So it turns out the rationals are not a complete ordered field. Maybe there is no complete ordered field? It would not be surprising to know that some axioms have no structures that satisfy them. However, maybe there is a complete ordered field. Just as the natural numbers have been taken up on faith, the consequences of the axiom “there exists a complete ordered field”.

It has already been shown that the natural numbers embed in every ordered field. However, complete ordered fields have a stronger property.

Theorem: (Archimedean property) If $\mathbb{F}$ is a complete ordered field, then for every $a\in F$ there is a natural number $n$, such that $a<n$.

Proof: Suppose there is an $a$ without such a natural number. Then $n\leq a$ for every $n$, and so the natural numbers have an upper bound. By completeness, they have a least upper bound, $b$. Since $n+1$ is a natural number if $n$ is, $n+1\leq b$ for every natural number $n$. Therefore, $n\leq b-1<b$ for every $n$, so $b-1$ is also an upper bound. Since $b$ was a least upper bound, this cannot be.

If a field is Archimedean, and $x>0$, then for any $y>0$ there is a natural number $n>y/x$ or $y<nx$. This is known as the “hair grows at some amount of miles per hour” consequence: no matter how some small some number is, and how big another number is, they are commensurable: if we add the small one to itself enough times, we will overtake the bigger one.
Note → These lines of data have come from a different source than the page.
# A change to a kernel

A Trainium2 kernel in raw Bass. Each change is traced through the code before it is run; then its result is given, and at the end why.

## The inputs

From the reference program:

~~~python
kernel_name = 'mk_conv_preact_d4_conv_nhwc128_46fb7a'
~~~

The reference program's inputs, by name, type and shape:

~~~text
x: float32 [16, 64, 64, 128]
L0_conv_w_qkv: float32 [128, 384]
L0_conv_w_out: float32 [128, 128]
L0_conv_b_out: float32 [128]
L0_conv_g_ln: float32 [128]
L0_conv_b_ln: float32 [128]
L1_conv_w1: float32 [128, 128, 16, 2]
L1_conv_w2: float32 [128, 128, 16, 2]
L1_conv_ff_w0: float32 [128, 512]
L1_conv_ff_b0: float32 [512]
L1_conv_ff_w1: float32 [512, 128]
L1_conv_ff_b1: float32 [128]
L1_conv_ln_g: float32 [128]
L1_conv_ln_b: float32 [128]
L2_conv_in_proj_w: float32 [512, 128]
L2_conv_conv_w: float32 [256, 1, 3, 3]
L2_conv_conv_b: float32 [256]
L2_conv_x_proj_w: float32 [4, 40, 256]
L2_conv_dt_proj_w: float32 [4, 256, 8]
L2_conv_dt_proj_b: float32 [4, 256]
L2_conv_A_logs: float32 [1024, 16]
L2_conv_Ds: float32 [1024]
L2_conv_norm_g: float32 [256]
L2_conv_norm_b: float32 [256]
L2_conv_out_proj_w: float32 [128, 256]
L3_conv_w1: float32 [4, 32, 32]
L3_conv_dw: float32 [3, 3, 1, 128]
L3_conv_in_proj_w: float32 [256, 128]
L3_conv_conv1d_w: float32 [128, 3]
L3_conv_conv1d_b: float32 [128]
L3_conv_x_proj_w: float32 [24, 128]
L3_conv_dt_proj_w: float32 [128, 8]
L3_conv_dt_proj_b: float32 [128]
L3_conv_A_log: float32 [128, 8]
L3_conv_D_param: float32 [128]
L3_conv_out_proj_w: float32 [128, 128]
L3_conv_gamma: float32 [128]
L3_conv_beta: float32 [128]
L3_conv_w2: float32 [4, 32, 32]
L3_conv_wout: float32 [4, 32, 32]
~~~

Assume $a<b$ in an Archimedean field. Then there is a rational number $a<q<b$. First the case $0<a<b$. Pick a natural number $n$ such that $n>(b-a)^{-1}$. Therefore, $1/n<(b-a)$. Using the Archimedian property again, there is a natural number $k$ such that $k/n>a$. Any set of natural numbers has a first element, so there is a smallest number $m$ such that $m/n>a$. Now, if $m/n\geq b$, then $(m-1)/n\geq b-1/n>b-(b-a)=a$, and so $m$ is not the smallest number. Therefore $q=m/n$ satisfies the condition. If $a<0<b$, then $0$ satisfies the condition. Lastly, if $a<b<0$, find a $q$ such that $-b<q<-a$ (by the first part), and so $a<-q<b$ and $-q$ satisfies the condition.

This result can be summarized as “in an Archimedean field, there is a rational number between any two elements”, or “the rationals are dense in any Archimedean field”.

Assume $\mathbb{F}$ and $\mathbb{G}$ are complete ordered fields. If $A$ is the set of all rationals $q<f$ for some $f\in\mathbb{F}$. There is a natural number $n>f$ and so $A$ is bounded from above by $n$ in $\mathbb{G}$ as well. Therefore, there is a least upper bound in $\mathbb{G}$. Define $g(f)$ to be this upper bound. This defines a function $g$ from $\mathbb{F}$ to $\mathbb{G}$.

It is straight-forward to see that this function preserves addition, multiplication and order. It is also straight-forward to verify that the same function defined from $\mathbb{G}$ to $\mathbb{F}$. Therefore, any two complete ordered fields are one and the same.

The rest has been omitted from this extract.